To this day, counter-culture absurdists continue to acknowledge each other with the peace sign. It permits instant membership into their little clubs, where they sit around and complain. “Well, at least I’m not going to work for the man, man,” says the goof who is too turned on to get a job. “Hey, man, pass the medicinal herb.”

The only use that our youngest citizens had for this particular gesture was when they were supposed to be posing nicely in a group setting for a family or school picture. At the very moment of the flash, the ne’er-do-well in question would make bunny ears behind the head of the kid in front of them. The photographer would shout, and adults within reach would cuff the culprit on the side of the head.

The photography would commence again, this time without the mockery.

There appears to be a new use of the V-sign, particularly around elementary school campuses, and it is really annoying. At least to me. But then again, so much annoys me it might be hard to determine exactly how annoyed I am. Let me explain:

In classrooms and school auditoriums the peace sign is being used as a tool for quieting an assembled group. Or at least it is being used in an attempt to quiet an assembled group, because I can tell you from personal experience it is not terribly effective. It is supposed to be a quiet way to get the attention of the masses and prepare them for the exciting lesson or lecture or assembly to come.

There are two things very wrong with this theory.

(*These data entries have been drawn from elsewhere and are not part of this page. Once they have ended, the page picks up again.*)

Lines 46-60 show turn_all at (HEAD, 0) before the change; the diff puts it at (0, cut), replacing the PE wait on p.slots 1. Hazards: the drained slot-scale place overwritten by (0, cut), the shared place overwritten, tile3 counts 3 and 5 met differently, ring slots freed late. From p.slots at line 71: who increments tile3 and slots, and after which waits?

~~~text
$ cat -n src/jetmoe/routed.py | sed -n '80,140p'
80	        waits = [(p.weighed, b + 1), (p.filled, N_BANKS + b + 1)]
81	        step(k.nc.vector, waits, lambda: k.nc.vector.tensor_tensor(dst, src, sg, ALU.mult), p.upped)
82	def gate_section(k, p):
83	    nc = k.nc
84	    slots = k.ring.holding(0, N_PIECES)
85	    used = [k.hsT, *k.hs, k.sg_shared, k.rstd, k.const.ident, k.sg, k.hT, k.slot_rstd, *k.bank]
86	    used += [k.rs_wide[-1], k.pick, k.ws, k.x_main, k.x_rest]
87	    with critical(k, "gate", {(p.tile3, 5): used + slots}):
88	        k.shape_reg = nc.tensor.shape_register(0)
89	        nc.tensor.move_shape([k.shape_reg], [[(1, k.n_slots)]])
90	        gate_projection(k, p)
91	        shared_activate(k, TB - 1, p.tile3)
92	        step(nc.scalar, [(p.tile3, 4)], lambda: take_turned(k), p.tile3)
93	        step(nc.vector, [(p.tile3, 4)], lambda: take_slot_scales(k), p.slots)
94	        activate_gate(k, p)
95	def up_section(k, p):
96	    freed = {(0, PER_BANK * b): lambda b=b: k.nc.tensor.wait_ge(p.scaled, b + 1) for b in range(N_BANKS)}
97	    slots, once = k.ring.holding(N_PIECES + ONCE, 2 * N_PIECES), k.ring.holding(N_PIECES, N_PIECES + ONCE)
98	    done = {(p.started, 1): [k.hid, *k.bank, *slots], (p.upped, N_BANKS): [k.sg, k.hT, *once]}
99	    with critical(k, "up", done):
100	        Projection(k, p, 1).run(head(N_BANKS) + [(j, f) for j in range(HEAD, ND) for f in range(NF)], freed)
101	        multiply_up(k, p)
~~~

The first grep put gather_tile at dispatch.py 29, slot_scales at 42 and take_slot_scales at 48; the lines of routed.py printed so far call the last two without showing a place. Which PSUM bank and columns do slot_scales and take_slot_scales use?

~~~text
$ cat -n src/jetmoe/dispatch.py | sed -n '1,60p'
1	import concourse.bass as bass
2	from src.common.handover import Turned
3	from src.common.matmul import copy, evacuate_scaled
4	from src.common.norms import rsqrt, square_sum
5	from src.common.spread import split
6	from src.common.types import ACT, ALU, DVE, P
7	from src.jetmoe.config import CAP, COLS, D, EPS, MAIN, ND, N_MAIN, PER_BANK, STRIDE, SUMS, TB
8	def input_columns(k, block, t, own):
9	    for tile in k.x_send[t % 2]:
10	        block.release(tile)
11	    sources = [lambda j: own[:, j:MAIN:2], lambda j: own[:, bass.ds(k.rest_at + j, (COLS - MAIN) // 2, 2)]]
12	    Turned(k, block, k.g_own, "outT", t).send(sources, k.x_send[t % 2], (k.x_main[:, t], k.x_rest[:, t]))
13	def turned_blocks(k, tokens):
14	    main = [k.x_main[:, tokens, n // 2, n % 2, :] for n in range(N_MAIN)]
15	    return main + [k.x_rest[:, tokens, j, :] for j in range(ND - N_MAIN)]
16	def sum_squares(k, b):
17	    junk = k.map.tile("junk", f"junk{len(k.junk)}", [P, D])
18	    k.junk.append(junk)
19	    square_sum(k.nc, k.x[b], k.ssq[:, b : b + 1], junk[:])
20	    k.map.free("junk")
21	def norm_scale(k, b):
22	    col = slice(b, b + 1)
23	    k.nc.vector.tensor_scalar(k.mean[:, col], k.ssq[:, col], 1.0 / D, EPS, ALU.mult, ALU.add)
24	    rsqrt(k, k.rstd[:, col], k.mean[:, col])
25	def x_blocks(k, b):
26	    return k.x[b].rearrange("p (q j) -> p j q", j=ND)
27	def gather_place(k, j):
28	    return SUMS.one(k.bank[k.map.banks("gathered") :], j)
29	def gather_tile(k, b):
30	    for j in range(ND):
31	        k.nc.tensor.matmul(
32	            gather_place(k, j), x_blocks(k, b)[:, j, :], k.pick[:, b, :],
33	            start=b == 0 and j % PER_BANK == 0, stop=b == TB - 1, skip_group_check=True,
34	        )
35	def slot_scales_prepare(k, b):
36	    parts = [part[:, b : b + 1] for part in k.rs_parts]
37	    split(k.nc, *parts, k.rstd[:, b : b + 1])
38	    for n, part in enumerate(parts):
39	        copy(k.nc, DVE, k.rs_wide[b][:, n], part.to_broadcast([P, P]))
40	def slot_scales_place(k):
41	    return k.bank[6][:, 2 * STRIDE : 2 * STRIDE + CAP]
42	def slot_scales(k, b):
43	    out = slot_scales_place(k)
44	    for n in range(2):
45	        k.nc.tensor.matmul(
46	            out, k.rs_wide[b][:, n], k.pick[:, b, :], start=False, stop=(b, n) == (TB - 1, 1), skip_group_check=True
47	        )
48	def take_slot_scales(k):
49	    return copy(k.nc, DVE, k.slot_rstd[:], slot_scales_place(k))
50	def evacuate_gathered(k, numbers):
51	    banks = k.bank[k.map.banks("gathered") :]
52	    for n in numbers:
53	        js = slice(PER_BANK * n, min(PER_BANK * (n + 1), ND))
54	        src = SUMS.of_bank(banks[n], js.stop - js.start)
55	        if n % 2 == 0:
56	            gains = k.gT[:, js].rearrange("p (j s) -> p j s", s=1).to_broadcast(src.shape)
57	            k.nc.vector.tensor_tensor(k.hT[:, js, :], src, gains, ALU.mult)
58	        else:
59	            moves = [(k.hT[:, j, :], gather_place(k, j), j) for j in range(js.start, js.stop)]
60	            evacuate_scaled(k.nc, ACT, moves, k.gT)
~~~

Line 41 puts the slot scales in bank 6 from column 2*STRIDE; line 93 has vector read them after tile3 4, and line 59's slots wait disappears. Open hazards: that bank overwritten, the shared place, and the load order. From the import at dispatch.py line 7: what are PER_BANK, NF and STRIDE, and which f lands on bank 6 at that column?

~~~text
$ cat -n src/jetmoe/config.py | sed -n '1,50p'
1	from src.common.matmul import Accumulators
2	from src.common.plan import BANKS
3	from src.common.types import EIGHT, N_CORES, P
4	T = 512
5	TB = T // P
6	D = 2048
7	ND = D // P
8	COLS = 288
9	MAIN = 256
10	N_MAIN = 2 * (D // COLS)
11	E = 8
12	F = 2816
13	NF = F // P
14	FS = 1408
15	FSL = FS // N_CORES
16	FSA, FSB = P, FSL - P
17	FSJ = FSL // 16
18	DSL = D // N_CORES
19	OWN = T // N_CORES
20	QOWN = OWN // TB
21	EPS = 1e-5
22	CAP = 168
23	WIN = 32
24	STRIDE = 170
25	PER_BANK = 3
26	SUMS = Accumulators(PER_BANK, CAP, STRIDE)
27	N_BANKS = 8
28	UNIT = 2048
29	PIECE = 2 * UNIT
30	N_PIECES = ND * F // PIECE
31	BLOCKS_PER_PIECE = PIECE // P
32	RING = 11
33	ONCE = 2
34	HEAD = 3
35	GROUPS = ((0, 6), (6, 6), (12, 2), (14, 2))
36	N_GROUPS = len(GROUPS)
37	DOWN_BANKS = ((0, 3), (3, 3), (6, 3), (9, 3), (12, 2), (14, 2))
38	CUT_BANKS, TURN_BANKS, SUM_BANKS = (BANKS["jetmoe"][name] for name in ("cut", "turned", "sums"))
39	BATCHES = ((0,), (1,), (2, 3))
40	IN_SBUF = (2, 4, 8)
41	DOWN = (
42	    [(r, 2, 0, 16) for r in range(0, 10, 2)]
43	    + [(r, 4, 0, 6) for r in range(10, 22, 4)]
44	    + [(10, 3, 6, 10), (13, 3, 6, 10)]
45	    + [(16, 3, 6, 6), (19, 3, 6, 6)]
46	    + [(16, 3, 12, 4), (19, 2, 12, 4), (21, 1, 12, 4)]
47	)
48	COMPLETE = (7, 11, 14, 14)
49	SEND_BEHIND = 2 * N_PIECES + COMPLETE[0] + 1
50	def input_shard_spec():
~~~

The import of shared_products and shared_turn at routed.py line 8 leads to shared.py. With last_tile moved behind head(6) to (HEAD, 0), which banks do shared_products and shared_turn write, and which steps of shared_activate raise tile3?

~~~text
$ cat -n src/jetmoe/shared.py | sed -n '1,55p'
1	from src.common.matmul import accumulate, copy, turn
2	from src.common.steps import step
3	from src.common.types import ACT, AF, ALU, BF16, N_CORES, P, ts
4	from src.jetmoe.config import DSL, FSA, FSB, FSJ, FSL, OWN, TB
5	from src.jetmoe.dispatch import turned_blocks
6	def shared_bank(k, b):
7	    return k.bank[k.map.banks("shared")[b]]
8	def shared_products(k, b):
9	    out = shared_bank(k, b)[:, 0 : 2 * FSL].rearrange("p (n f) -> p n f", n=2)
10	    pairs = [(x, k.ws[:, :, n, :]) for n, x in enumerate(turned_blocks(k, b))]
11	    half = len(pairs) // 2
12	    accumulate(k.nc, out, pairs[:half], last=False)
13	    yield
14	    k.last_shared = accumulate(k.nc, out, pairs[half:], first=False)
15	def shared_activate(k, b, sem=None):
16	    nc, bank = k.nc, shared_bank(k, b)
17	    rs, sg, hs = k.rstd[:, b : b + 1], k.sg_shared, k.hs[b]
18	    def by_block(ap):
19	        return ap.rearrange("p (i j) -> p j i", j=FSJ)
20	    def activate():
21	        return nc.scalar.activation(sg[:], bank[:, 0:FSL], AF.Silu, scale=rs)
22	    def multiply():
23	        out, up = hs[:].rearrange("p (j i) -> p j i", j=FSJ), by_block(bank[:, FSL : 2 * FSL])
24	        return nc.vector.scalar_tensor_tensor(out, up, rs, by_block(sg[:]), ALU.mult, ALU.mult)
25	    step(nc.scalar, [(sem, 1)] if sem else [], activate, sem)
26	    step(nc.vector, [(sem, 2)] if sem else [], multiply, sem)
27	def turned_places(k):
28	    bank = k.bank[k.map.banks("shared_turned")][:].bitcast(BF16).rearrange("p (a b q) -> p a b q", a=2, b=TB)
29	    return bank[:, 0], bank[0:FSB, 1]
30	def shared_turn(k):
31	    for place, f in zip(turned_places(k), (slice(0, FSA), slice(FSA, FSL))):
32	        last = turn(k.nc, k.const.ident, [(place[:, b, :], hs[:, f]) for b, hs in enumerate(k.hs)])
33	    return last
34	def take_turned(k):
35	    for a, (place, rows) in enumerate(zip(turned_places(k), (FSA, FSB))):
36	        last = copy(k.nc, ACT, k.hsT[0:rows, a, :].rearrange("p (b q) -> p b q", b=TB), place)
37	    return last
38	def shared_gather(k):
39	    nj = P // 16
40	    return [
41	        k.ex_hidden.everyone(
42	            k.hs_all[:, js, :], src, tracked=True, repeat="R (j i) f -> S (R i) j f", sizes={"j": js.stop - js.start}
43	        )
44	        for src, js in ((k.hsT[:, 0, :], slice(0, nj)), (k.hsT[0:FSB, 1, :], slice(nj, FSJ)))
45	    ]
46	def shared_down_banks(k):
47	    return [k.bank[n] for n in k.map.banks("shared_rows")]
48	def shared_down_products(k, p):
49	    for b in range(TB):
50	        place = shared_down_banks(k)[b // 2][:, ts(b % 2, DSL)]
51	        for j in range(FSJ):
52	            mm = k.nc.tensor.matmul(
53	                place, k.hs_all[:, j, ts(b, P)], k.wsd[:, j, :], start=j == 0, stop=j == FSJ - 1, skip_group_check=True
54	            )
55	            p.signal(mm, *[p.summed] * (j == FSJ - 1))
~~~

First, when the brown-nosed goody two shoes is flying the salute to her chatty classmates, the clueless one talking to his neighbor or shouting at a friend sitting two groups over has no idea the V is meant for him. He doesn’t even see it happening. He is too busy to notice.

The other dilemma is that on certain occasions the talkative individual is the very one waving the peace sign. “I’m holding up my fingers,” she says, “why are they still talking? Stop talking!” Despite her loud voice and wild gesticulations, the room doesn’t quiet. Certainly she doesn’t.

The irony is palpable. Kind of like Nixon grinning maniacally from the steps of his helicopter. But I digress.

I don’t know when this tradition took hold in modern public education. I know forty years ago we were quiet just because we should be. There was a blurt out every once in a while, and I was known in elementary school for not knowing how to whisper particularly well, but it was a kid or two at a time, not half the class.

And a look from the teacher quickly quelled it.

Now elementary school educators need bells to ring and rain sticks to shake and two fingers to raise to get the attention of their students . . . and loud voices to be heard over the droning of the class when nothing else works. And when things are really going nuts, you can rely on a bunch of oddball students to wave two fingers in the air as if that is going to silence their more rambunctious classmates.

By rambunctious I mean, of course, rude. Impolite. Discourteous. Uncouth. Offensive. And whatever else my thesaurus can throw at them.

They haven’t learned manners, like listening when someone is speaking, so we will wave a peace sign and hope everything works out. Just like it did for the hippies.

Yeah. Good luck with that.

And be careful, boys and girls, that you don’t let that pointer finger wilt, or you’ll be offering a salute of an entirely different order.